Finn developed a system for learning improvisation based on a 12-tone approach. “I was playing ‘Giant Steps’ through the keys, working on it ferociously," he said, "If you can do that, you pretty much know all the buttons on the saxophone.”
Finn's woodshedding went hand in hand with spiritual enrichment, “I was getting into Egyptology more and more and I was also studying with a Lakota medicine man, doing vision-quests."
Using drawings, Finn assigned specific musical pitches to the sides of three famous pyramids. “You have all 12 tones and I found that by spinning these pyramids in different combinations with different notes that very exotic sounds come out that were filled with different kinds of energy.”
One day years back, Finn was practicing with typical abandon when he suddenly felt a supernatural force crashing through his head, “I heard a voice. It was telling me, ‘Go with this!’" Finn did as instructed, taking his vocabulary out of the private domain of self-seeking rehearsal into the light of public scrutiny.
In 2003, Finn made Opening the Gates and Plaza De Toros in his Upper West Side home studio, using his spontaneous compositional approach to spin melodies that interacted with the sonic urgencies of bassist bassist Dominic Duval and from drummers Whit Dickey and Warren Smith - the later whom he calls “the epitome of a jazz master.”
Finn took his tenor, soprano, and wood flute on local gigs with Smith and a second free-thinking drummer and recorded the performances for CDs that he releases on his own Gingko Leaf imprint.
Listening to Finn’s tenor reveals a special rapport with Charlie Parker - the ease of his phrasing, rhythmic variations, relaxed double-time and strength of his line. “I can’t stress enough how much of an influence Bird’s music had for me. JR told me back when I was first studying—Listen to Charlie Parker! But don’t copy his ideas!”
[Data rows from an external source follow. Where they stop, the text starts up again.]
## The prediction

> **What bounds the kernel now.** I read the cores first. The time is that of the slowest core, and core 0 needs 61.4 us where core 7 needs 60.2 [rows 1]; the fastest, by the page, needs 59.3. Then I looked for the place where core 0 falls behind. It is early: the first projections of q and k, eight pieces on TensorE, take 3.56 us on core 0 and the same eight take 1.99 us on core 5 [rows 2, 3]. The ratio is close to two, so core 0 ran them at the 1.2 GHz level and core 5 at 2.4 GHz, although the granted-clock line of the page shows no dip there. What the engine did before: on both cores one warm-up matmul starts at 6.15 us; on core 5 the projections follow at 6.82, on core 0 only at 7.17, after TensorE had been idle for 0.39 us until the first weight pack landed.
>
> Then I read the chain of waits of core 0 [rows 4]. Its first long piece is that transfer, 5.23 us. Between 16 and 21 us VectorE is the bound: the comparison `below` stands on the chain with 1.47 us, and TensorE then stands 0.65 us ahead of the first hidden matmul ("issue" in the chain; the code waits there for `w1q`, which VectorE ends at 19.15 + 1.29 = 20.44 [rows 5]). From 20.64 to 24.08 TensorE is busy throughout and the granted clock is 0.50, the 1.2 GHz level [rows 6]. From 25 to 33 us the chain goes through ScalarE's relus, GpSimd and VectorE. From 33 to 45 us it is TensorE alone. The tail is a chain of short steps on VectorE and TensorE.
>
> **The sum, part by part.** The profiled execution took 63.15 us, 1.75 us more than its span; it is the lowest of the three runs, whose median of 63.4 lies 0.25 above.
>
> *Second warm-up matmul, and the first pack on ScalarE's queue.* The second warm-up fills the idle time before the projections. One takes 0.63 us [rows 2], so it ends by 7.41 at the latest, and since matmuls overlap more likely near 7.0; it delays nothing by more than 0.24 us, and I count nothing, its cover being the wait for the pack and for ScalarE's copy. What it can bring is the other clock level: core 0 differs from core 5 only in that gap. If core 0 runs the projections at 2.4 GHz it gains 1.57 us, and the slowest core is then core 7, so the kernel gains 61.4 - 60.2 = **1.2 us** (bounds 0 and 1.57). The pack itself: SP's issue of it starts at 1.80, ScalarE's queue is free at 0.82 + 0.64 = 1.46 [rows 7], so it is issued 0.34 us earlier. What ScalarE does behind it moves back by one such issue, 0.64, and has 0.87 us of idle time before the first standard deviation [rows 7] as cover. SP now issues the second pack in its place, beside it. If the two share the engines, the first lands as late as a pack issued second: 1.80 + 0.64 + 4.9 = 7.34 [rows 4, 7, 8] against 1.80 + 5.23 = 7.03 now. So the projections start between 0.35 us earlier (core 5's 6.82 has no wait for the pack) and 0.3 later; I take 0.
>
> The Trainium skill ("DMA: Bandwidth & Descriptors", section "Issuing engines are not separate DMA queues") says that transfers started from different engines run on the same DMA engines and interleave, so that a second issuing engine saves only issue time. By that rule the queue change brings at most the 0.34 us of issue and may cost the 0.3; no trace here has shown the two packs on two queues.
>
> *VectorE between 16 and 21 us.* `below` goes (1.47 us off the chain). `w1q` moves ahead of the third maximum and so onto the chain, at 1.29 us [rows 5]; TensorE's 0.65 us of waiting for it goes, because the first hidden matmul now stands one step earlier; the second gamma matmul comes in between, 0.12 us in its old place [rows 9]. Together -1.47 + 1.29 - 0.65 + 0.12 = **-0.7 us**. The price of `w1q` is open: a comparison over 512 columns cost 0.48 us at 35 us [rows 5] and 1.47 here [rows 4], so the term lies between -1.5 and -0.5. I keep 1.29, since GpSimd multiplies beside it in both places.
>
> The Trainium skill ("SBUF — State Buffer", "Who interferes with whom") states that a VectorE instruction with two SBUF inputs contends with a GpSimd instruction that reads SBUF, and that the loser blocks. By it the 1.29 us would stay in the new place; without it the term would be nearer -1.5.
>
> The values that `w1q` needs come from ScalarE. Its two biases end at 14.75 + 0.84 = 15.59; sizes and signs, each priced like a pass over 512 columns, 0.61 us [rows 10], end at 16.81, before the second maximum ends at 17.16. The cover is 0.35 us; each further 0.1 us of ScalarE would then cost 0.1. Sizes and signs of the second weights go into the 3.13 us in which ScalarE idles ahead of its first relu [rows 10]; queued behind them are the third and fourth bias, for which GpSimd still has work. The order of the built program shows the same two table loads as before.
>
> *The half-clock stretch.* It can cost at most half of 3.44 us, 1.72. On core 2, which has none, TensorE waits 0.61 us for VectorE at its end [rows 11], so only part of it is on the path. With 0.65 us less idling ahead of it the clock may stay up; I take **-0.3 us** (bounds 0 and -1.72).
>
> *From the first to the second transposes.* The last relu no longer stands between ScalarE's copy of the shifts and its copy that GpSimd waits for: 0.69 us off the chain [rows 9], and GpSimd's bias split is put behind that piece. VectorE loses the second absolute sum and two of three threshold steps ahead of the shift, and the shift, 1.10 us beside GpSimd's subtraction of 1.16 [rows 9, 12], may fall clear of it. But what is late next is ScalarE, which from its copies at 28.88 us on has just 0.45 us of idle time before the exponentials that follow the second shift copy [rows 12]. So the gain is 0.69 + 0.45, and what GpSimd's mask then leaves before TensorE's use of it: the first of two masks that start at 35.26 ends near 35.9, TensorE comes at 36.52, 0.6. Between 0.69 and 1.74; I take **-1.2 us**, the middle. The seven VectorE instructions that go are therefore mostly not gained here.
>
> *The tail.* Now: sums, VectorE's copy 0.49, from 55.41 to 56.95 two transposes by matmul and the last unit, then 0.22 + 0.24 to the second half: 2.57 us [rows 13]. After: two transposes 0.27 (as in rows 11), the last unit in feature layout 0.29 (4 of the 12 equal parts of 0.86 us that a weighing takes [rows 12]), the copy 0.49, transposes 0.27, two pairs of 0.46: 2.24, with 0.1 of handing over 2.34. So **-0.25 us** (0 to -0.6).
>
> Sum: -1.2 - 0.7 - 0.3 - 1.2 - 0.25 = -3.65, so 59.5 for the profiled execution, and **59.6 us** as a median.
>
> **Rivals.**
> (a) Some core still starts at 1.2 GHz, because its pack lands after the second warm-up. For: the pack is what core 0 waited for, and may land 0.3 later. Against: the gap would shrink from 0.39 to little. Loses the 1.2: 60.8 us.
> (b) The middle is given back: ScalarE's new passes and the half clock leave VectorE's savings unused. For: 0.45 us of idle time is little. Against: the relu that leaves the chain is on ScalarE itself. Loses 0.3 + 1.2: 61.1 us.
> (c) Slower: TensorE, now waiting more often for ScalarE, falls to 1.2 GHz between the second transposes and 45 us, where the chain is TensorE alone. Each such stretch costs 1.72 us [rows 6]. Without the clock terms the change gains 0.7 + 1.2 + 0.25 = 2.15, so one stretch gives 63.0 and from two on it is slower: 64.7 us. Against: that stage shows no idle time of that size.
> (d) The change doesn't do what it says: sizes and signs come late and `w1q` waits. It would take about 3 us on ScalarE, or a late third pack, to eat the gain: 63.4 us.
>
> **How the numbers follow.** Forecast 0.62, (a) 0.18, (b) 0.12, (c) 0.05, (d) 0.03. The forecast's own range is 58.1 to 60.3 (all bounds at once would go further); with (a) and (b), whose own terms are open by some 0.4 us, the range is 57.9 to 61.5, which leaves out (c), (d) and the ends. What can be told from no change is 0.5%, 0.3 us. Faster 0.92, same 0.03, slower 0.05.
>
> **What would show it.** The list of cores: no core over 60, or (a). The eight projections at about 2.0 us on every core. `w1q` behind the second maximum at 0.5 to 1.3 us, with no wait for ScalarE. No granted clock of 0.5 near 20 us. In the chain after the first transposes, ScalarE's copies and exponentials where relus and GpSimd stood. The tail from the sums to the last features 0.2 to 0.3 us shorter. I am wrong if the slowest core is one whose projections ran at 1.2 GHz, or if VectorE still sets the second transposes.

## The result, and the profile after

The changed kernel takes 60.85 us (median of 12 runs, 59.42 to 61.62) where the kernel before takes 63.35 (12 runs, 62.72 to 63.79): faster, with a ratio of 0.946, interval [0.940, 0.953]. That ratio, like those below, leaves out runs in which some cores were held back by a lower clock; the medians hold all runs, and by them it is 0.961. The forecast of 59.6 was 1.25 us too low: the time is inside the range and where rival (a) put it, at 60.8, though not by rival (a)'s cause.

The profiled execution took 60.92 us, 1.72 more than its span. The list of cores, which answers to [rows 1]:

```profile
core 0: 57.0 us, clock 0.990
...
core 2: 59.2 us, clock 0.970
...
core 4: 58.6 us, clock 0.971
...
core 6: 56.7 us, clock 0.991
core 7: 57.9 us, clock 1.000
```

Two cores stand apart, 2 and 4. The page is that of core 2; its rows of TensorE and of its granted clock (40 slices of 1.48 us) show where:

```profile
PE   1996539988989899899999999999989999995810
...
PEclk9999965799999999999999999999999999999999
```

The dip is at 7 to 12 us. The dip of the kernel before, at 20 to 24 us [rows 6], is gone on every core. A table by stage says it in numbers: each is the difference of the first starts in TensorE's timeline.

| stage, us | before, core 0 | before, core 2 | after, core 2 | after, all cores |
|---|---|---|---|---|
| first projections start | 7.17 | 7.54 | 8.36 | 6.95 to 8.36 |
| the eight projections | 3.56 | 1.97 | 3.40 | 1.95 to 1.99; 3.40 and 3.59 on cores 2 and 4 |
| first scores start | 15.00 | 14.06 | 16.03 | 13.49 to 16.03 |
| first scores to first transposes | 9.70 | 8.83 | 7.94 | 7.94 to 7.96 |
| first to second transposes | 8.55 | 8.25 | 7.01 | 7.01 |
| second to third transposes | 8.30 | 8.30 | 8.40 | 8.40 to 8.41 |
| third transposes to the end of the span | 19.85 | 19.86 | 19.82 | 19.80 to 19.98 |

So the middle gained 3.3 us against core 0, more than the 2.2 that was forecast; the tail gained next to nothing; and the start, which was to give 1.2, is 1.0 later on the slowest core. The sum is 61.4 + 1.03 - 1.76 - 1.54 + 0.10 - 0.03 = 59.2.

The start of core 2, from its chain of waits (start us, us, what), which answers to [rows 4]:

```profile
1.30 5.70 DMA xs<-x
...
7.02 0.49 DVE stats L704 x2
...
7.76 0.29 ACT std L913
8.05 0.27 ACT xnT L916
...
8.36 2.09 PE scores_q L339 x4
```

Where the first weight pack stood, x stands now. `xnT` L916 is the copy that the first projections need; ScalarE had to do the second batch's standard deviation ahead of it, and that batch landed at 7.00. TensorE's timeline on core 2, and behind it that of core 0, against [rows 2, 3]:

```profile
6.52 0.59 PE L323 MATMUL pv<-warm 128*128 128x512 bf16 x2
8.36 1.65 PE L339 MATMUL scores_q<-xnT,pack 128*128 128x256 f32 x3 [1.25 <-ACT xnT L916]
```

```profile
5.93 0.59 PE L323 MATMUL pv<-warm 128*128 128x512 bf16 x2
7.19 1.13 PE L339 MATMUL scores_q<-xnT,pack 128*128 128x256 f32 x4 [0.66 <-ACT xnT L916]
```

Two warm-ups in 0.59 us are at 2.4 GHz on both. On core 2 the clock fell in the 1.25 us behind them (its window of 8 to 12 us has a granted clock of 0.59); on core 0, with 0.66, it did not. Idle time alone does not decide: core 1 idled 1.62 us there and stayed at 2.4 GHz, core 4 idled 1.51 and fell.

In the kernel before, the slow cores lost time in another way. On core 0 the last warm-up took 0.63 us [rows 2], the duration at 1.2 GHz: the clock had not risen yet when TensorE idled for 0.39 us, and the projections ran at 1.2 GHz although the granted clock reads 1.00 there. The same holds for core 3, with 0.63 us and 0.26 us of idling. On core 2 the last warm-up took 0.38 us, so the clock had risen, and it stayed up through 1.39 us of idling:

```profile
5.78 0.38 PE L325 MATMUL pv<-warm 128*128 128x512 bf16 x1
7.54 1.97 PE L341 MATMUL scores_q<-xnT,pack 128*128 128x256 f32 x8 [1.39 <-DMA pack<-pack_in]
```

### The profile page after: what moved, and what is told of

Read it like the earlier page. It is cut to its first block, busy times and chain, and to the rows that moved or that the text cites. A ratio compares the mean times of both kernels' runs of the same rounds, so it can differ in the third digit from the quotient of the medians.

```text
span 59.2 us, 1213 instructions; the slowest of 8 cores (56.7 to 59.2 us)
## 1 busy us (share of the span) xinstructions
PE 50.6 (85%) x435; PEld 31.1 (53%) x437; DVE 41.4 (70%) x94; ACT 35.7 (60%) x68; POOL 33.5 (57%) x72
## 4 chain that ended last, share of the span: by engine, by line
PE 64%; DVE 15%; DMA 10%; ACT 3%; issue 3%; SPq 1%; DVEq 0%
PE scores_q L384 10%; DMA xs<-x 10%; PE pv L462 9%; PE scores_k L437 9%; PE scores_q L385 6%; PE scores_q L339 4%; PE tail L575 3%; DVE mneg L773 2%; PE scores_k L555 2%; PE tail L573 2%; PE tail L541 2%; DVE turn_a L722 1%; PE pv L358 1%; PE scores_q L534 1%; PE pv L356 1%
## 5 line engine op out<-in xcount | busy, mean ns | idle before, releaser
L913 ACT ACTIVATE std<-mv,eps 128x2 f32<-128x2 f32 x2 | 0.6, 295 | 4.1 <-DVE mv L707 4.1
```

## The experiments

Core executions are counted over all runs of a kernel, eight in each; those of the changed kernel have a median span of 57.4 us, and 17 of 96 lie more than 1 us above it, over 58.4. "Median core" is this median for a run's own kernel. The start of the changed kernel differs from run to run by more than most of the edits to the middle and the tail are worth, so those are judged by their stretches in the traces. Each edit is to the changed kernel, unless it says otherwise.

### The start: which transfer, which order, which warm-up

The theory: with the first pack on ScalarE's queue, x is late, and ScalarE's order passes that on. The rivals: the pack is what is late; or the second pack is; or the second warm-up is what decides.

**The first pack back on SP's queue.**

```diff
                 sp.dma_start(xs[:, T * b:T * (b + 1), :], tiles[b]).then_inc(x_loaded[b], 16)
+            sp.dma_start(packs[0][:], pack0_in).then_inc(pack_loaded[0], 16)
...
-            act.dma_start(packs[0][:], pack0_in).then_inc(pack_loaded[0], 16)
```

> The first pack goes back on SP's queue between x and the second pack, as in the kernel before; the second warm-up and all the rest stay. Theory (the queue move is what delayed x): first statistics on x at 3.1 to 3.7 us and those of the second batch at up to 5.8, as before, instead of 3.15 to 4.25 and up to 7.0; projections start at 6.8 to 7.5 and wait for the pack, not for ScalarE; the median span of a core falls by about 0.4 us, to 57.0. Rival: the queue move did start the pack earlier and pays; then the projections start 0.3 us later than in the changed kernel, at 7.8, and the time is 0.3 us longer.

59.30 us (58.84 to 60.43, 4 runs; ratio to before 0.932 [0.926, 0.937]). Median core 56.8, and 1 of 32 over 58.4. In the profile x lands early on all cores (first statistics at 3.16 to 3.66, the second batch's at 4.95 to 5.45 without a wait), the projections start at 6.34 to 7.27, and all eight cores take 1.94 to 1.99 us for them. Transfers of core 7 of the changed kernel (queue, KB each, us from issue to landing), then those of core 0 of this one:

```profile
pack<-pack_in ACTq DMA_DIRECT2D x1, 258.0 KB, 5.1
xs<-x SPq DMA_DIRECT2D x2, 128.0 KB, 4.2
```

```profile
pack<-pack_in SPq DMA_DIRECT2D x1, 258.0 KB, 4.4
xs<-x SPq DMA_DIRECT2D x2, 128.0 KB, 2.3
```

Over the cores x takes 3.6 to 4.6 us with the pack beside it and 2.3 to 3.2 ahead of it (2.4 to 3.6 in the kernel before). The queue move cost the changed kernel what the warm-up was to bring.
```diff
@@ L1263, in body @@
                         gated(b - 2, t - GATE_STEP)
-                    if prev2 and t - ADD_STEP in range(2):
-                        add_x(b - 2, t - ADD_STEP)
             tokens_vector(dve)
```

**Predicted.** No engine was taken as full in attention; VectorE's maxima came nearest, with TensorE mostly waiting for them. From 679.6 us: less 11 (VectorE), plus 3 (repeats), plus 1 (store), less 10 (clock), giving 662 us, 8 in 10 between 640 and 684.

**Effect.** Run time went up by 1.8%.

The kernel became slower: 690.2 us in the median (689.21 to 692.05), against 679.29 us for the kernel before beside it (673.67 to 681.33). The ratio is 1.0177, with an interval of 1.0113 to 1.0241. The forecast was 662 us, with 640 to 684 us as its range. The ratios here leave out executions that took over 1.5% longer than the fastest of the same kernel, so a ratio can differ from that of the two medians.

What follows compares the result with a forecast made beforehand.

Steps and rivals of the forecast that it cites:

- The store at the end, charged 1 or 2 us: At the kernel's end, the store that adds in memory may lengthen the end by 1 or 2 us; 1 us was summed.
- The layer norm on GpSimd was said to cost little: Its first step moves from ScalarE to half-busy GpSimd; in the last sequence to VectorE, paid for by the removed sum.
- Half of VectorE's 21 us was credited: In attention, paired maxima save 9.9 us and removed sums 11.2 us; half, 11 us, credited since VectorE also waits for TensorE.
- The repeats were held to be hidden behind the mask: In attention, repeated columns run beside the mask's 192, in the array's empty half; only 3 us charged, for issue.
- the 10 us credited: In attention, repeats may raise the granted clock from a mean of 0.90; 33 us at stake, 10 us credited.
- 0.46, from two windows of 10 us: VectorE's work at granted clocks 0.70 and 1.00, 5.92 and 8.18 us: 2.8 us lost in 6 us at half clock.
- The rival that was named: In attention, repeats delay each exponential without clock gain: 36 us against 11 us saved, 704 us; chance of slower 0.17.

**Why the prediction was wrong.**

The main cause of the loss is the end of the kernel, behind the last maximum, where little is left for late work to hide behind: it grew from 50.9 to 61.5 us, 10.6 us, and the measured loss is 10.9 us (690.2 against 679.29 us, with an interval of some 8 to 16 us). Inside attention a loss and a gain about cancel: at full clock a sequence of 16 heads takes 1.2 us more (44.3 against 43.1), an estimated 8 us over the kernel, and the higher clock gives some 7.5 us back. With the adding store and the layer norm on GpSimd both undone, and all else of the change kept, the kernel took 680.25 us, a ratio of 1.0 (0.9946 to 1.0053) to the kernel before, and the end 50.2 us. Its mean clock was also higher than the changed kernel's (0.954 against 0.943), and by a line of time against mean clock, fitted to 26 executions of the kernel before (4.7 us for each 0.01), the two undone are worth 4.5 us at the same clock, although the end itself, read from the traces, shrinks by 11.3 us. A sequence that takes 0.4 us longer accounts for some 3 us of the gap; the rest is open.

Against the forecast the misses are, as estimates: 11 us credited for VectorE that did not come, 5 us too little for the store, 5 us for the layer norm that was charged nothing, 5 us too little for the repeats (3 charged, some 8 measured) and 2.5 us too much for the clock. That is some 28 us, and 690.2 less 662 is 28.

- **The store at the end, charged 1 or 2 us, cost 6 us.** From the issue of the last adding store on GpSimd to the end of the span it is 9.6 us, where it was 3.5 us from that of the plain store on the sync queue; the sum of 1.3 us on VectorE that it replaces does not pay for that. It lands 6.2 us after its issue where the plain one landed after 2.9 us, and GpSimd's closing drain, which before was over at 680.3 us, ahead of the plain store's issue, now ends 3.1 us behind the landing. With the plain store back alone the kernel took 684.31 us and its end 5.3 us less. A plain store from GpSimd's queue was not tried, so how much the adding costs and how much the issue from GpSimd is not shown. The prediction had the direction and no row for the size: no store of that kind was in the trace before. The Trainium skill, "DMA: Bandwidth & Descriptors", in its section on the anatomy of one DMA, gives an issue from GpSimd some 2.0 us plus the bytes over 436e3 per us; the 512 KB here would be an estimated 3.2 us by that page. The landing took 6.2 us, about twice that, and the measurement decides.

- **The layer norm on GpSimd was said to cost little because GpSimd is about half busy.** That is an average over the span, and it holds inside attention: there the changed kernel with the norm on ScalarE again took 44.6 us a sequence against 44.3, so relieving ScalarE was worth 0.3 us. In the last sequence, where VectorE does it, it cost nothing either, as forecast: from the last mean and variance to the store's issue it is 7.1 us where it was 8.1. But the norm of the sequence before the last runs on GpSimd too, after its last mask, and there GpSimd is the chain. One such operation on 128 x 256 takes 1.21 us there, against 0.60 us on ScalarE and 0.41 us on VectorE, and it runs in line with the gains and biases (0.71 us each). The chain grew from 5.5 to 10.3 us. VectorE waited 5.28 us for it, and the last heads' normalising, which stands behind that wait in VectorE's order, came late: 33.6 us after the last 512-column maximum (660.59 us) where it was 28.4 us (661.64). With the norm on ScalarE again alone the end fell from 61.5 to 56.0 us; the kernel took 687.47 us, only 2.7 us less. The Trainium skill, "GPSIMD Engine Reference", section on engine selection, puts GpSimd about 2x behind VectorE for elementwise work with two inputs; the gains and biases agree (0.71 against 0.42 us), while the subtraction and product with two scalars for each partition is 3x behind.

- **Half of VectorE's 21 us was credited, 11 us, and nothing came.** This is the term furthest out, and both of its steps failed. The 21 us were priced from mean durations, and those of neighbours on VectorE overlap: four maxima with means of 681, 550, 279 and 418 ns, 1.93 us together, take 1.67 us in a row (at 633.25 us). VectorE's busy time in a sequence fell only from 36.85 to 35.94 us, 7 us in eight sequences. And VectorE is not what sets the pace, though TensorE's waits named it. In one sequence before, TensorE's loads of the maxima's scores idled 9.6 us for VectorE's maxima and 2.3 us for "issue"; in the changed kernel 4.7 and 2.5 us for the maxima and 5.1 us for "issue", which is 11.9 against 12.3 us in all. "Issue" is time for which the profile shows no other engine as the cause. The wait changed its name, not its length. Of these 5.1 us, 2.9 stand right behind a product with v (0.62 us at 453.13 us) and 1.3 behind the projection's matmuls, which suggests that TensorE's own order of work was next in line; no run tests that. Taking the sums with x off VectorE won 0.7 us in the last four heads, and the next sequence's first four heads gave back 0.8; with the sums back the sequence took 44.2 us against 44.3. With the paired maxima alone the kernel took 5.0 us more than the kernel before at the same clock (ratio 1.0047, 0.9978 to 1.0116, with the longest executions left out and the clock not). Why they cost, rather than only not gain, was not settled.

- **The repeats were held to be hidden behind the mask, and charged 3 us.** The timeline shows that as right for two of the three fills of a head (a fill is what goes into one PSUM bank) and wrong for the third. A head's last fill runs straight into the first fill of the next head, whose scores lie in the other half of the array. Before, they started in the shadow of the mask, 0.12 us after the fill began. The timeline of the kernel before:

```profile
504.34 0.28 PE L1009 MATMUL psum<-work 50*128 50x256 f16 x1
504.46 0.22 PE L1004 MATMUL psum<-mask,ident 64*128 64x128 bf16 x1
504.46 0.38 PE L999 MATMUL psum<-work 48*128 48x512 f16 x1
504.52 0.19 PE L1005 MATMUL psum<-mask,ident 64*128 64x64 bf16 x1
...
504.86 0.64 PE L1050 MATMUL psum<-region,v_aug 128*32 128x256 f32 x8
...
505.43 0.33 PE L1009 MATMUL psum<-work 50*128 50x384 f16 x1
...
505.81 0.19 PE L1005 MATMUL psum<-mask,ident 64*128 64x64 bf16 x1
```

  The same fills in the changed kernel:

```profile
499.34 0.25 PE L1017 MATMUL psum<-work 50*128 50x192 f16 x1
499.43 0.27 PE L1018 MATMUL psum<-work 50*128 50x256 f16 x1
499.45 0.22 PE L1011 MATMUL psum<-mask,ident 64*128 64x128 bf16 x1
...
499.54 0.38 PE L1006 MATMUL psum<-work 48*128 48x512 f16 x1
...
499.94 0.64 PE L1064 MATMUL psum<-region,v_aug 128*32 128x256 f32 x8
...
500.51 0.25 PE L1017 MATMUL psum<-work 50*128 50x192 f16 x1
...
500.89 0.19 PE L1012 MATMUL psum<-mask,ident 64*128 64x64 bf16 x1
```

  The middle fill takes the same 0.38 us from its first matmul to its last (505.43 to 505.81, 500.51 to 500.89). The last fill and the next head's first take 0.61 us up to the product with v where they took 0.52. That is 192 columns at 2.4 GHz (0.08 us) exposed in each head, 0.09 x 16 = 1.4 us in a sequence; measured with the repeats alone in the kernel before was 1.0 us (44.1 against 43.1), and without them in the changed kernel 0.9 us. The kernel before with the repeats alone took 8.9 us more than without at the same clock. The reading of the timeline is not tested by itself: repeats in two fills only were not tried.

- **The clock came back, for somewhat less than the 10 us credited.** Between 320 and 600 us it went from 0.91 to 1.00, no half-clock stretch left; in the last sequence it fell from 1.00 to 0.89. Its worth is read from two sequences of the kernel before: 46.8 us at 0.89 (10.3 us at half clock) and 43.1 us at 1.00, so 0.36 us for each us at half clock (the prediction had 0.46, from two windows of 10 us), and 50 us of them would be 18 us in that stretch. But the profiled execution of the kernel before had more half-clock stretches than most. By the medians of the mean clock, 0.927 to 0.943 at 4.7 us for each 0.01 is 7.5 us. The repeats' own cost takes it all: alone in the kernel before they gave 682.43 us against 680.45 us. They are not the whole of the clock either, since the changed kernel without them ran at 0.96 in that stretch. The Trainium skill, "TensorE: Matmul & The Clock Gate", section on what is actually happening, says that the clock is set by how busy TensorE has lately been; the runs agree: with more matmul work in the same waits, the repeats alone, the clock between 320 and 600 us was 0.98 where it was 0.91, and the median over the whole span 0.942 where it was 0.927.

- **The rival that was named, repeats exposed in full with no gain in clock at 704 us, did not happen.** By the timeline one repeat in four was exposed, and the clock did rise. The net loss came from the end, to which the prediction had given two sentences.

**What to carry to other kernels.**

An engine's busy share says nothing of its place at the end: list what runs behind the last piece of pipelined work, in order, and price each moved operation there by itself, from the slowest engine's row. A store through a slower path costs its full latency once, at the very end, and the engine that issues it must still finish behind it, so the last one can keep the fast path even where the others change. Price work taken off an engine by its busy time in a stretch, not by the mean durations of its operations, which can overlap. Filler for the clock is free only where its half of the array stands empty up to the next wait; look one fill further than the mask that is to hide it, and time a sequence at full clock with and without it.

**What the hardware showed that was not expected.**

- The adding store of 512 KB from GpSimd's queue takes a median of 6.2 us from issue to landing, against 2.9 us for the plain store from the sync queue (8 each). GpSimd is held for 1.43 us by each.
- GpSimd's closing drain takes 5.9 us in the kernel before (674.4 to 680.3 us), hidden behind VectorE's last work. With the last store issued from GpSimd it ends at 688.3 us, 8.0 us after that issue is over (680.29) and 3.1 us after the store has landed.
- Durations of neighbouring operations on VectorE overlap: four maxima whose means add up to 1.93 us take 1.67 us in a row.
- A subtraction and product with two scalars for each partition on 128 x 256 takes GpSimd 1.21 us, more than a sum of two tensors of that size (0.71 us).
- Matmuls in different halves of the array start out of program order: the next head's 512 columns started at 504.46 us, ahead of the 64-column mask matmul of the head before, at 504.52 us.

Finn is kin to late-period John Coltrane in terms of spirituality, virtuosity and harmonic complexity. But he's no servile follower. “There’s always a chordal or modal base to what Coltrane played,” he said. “His band created an orchestral sound on which he blew on top of. I basically build a story which comes from a foundation of interaction—free of preconceived modalities, chord structures and forms. I haven’t heard one Coltrane lick in what I do.”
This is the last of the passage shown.